Work instruction:
Once you have checked each line below, report only the number of lines that contain the word "trace".

Data records:
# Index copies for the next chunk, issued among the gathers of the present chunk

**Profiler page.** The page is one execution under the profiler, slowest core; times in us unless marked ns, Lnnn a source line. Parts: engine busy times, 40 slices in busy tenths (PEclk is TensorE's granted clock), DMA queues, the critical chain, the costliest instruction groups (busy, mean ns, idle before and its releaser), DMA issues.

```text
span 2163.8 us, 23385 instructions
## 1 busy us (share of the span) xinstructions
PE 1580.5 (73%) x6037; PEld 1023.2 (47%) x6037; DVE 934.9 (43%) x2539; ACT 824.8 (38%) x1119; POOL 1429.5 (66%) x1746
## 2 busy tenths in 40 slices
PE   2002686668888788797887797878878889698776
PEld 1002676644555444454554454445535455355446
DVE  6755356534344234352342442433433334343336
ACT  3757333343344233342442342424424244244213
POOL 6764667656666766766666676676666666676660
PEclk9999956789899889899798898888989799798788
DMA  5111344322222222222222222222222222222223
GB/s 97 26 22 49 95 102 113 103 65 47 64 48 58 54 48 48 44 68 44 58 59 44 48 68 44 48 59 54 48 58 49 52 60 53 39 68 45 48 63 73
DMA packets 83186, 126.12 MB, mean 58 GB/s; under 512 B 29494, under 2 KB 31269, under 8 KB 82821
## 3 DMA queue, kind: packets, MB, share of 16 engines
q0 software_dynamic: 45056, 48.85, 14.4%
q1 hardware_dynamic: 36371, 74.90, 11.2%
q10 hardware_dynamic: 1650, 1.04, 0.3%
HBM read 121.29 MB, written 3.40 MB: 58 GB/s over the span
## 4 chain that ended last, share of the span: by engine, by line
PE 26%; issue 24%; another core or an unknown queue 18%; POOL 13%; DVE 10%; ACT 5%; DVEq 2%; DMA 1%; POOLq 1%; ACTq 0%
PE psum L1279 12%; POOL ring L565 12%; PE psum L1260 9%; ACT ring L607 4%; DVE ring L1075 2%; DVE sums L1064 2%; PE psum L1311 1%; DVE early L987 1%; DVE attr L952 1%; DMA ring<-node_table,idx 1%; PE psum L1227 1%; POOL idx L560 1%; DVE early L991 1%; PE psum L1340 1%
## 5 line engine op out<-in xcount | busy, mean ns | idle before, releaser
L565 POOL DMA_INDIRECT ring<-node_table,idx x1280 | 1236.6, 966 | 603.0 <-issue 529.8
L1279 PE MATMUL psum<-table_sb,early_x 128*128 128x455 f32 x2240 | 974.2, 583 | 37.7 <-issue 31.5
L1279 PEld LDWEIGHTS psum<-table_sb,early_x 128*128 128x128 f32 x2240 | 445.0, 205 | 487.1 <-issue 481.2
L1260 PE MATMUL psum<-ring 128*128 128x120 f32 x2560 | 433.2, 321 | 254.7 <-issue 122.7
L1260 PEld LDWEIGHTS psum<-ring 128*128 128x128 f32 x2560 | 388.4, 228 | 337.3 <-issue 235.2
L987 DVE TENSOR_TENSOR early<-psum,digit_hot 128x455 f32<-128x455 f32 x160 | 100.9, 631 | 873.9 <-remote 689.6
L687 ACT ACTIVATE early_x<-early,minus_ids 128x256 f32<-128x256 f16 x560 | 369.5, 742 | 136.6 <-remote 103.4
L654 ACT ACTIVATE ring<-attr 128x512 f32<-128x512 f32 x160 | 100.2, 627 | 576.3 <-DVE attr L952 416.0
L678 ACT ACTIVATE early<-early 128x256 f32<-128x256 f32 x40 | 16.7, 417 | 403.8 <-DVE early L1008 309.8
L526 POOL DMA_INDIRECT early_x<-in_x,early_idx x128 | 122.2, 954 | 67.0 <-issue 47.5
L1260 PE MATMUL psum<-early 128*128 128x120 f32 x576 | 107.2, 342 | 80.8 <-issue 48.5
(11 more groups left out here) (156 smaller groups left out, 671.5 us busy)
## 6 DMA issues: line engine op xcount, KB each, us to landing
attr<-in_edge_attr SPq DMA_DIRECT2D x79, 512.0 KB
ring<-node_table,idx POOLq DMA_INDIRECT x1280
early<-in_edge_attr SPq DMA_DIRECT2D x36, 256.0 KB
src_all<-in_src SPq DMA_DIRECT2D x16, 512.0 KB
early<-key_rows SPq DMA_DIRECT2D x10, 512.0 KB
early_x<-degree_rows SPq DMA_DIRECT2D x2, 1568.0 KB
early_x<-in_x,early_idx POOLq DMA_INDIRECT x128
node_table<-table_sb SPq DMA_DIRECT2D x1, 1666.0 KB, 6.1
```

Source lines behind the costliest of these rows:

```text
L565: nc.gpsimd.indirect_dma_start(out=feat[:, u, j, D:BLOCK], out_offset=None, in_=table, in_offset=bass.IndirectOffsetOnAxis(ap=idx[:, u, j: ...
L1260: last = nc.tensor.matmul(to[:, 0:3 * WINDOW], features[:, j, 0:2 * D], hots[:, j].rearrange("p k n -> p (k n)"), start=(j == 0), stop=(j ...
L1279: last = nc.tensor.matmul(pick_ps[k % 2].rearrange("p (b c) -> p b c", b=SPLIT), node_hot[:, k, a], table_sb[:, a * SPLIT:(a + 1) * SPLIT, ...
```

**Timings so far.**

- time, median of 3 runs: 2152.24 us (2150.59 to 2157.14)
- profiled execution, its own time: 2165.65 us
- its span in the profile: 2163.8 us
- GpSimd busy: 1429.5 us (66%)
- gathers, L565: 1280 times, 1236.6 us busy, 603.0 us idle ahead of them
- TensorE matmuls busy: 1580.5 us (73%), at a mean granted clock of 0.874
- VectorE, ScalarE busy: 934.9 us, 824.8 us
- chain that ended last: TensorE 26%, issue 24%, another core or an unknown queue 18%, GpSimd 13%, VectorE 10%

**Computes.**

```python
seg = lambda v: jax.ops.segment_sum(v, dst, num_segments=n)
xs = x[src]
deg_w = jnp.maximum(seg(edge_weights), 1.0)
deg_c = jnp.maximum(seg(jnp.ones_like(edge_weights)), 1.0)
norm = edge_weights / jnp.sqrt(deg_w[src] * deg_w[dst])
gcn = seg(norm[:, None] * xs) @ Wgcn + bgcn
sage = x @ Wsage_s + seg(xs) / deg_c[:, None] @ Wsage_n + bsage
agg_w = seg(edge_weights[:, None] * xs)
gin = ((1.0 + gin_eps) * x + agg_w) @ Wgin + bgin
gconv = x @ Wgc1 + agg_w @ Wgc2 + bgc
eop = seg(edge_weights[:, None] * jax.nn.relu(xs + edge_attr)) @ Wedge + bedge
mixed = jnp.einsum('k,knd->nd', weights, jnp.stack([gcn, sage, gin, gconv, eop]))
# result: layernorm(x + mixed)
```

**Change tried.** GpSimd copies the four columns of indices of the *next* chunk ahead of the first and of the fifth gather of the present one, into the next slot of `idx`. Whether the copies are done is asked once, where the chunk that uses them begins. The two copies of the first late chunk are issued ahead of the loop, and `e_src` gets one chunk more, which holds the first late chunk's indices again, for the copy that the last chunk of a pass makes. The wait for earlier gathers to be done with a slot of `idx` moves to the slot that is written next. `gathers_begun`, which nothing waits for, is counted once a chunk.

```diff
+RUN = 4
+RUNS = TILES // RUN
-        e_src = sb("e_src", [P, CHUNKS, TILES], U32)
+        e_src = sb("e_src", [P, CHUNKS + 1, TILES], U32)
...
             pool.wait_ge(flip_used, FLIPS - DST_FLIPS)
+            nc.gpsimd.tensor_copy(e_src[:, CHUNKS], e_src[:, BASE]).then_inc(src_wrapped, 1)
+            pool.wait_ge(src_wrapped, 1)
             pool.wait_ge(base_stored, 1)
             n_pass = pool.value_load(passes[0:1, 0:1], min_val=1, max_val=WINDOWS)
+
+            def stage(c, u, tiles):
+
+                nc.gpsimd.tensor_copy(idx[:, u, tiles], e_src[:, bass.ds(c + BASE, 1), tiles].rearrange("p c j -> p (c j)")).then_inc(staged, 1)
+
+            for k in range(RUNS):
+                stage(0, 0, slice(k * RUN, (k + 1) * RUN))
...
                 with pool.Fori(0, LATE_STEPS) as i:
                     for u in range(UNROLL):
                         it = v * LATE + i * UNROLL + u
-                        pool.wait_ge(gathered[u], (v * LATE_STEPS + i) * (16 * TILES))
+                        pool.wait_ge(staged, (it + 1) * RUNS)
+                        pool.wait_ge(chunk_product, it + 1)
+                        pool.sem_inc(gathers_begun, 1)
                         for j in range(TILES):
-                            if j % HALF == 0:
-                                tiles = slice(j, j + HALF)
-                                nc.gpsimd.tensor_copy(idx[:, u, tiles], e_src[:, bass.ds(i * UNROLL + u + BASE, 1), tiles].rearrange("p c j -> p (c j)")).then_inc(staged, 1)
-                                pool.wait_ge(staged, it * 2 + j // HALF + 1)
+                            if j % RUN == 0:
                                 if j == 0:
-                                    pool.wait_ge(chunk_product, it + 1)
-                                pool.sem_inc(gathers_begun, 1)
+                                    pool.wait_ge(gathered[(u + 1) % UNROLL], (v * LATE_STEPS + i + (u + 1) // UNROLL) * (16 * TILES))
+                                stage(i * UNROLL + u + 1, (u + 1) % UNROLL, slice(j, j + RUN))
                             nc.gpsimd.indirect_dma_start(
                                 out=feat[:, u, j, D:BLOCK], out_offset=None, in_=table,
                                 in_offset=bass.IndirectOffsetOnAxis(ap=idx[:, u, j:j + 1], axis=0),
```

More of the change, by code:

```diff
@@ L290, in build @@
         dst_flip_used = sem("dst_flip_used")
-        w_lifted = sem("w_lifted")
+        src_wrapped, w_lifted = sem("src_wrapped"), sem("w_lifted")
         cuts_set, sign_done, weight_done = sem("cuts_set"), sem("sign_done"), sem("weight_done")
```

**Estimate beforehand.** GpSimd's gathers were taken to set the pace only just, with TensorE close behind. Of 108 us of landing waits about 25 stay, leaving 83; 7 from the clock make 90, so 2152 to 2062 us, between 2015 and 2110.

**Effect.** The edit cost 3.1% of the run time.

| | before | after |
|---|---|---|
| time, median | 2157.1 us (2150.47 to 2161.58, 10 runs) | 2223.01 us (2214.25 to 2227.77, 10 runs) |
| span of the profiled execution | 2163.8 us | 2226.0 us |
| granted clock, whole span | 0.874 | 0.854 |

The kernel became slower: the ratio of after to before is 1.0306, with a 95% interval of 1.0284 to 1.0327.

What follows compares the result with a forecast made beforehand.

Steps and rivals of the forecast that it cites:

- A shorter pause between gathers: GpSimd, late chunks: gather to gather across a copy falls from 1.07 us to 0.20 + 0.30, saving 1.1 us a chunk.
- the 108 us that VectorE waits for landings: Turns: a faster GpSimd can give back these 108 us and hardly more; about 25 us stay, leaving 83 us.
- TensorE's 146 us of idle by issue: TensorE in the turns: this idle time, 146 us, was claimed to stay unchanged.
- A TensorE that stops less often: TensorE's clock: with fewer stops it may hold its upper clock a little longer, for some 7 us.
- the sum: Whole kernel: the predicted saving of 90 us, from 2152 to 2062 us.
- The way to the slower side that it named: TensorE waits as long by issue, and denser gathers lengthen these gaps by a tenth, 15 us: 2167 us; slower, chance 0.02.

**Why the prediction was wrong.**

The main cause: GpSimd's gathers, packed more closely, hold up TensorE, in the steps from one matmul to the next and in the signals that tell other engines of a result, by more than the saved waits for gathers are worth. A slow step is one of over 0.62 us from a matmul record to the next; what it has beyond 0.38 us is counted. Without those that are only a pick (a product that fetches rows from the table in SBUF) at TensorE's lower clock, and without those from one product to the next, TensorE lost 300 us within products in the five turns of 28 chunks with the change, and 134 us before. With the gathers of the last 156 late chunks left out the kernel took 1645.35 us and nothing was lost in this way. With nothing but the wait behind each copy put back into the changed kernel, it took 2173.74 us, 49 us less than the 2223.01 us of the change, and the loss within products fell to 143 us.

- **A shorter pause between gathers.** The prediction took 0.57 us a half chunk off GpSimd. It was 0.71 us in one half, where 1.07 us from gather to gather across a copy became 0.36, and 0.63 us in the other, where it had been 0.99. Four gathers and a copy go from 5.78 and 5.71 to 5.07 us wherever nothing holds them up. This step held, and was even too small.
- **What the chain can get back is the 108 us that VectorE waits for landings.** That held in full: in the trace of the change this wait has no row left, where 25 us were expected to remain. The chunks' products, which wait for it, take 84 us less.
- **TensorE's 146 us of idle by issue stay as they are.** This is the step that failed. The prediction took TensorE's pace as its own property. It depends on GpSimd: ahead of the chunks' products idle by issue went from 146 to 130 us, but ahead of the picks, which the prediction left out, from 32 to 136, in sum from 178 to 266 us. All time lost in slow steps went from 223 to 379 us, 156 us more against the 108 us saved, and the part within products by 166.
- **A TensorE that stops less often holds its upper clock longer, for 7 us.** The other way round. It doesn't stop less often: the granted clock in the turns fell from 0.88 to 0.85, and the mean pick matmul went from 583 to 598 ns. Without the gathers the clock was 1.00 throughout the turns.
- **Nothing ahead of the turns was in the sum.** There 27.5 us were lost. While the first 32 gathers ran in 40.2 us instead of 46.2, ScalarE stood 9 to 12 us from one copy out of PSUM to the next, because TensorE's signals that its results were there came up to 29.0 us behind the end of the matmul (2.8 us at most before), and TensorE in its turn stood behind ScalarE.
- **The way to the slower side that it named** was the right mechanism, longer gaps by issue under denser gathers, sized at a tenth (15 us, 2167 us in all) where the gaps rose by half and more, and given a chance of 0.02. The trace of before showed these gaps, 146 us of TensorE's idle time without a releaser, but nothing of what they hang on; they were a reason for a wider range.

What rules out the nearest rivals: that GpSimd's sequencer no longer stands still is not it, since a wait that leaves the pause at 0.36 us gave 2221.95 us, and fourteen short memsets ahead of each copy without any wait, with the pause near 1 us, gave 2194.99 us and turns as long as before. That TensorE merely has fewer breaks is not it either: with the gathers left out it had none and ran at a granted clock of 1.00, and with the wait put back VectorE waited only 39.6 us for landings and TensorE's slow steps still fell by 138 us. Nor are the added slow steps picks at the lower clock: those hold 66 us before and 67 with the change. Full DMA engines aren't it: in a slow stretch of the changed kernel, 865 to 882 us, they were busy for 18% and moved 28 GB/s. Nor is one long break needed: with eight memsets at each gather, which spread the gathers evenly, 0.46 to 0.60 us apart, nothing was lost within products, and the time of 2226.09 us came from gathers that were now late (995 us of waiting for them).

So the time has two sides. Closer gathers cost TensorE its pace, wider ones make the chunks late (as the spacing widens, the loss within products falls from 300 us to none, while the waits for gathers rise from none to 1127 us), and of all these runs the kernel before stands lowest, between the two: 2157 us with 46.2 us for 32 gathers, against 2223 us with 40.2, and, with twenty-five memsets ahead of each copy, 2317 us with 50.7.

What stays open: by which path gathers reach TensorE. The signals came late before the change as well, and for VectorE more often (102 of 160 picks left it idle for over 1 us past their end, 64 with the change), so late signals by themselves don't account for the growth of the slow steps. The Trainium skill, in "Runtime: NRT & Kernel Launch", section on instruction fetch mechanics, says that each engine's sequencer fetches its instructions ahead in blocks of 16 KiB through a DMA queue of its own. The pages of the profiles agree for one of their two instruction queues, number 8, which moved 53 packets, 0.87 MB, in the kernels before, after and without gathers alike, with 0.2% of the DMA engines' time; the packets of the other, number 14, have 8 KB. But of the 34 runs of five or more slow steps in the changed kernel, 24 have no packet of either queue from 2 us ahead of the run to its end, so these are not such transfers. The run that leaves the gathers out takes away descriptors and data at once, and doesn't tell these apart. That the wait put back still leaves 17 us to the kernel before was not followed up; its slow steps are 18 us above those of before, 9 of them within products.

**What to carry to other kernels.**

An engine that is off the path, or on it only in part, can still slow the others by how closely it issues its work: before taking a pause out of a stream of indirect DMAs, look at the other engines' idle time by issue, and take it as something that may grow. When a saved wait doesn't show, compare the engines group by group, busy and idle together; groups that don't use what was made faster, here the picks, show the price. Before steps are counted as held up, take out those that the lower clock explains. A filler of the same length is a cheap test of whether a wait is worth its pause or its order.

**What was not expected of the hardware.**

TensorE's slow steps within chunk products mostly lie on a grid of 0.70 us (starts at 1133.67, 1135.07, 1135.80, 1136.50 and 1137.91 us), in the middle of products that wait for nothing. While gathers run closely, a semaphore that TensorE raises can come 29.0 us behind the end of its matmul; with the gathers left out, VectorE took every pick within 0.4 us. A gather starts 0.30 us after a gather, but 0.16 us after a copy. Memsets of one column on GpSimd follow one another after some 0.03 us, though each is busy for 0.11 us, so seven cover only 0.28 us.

Written response:
2